= WORK TO BE COMPLETED =
What is the number of lines in these entries that contain "banks"? State it alone.

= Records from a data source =
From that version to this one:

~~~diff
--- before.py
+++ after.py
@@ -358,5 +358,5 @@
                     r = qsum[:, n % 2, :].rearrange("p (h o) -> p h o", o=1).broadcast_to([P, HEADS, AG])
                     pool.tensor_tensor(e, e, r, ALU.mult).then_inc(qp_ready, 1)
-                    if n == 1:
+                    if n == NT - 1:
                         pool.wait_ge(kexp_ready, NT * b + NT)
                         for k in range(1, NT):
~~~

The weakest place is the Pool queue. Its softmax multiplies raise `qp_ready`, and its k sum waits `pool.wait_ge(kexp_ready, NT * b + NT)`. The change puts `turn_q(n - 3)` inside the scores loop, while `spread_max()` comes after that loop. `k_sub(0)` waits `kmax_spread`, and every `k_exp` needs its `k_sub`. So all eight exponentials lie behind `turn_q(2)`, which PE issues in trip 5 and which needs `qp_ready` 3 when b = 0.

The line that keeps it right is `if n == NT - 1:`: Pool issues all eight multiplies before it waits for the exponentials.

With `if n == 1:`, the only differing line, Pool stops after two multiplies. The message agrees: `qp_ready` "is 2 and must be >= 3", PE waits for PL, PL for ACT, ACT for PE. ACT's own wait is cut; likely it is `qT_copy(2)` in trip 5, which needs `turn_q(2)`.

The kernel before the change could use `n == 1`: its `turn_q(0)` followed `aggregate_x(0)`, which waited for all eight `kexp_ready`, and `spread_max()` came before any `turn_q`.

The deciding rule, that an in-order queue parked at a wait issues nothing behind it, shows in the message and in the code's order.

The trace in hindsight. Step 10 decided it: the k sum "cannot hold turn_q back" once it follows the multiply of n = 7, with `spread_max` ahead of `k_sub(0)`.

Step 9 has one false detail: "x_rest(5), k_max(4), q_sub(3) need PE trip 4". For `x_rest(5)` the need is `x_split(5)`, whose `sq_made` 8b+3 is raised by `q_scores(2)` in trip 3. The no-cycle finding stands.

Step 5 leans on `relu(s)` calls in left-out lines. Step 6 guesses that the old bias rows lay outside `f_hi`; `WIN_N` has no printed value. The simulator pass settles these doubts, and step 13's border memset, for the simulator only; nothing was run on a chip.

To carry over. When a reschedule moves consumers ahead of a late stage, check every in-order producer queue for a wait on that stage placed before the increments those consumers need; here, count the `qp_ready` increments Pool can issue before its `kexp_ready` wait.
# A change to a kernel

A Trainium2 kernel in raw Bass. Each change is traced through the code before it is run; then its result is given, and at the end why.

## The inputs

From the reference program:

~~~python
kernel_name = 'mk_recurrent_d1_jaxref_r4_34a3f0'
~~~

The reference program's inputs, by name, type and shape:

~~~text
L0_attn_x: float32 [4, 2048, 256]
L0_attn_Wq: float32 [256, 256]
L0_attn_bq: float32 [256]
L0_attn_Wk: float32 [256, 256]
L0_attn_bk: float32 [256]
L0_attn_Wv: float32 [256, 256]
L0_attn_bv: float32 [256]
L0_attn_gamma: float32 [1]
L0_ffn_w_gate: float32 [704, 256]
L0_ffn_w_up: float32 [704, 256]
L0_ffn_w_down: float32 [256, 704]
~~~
* * *
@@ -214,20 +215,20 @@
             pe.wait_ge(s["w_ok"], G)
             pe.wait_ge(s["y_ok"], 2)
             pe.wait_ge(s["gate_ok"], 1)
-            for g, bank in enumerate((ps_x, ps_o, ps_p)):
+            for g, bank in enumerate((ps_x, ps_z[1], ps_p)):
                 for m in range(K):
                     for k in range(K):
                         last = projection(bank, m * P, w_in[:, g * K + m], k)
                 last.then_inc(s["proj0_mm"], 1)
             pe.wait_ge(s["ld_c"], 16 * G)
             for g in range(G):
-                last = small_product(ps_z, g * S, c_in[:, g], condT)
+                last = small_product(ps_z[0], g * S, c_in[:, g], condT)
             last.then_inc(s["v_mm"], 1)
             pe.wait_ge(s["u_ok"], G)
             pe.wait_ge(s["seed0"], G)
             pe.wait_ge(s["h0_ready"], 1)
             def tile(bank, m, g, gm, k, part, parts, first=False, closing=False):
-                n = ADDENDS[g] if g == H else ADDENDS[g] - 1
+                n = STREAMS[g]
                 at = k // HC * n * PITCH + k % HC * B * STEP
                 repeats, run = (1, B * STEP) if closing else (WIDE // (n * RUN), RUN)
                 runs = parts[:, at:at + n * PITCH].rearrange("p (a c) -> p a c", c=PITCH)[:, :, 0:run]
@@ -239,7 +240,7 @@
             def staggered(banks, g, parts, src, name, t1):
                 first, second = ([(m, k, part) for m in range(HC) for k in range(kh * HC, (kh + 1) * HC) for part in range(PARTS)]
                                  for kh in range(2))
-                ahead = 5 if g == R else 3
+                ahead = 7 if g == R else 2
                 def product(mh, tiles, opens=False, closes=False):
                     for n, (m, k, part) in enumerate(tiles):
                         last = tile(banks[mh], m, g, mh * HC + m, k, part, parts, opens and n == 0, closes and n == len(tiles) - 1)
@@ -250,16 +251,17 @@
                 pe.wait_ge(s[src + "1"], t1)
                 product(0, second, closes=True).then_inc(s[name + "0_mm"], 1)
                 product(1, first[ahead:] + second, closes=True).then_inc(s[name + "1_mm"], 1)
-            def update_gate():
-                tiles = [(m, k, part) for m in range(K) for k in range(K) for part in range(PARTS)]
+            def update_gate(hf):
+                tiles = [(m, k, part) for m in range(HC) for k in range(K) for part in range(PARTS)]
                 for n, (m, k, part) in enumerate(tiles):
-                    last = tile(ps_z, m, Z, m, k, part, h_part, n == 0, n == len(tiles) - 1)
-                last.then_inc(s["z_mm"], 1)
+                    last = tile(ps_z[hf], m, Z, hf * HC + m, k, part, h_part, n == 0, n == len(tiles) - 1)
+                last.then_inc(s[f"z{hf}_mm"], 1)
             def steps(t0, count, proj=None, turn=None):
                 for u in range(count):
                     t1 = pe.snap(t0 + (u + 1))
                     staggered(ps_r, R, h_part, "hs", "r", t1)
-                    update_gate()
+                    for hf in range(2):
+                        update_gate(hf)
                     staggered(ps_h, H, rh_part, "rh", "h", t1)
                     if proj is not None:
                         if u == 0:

= OUTPUT BELOW =
2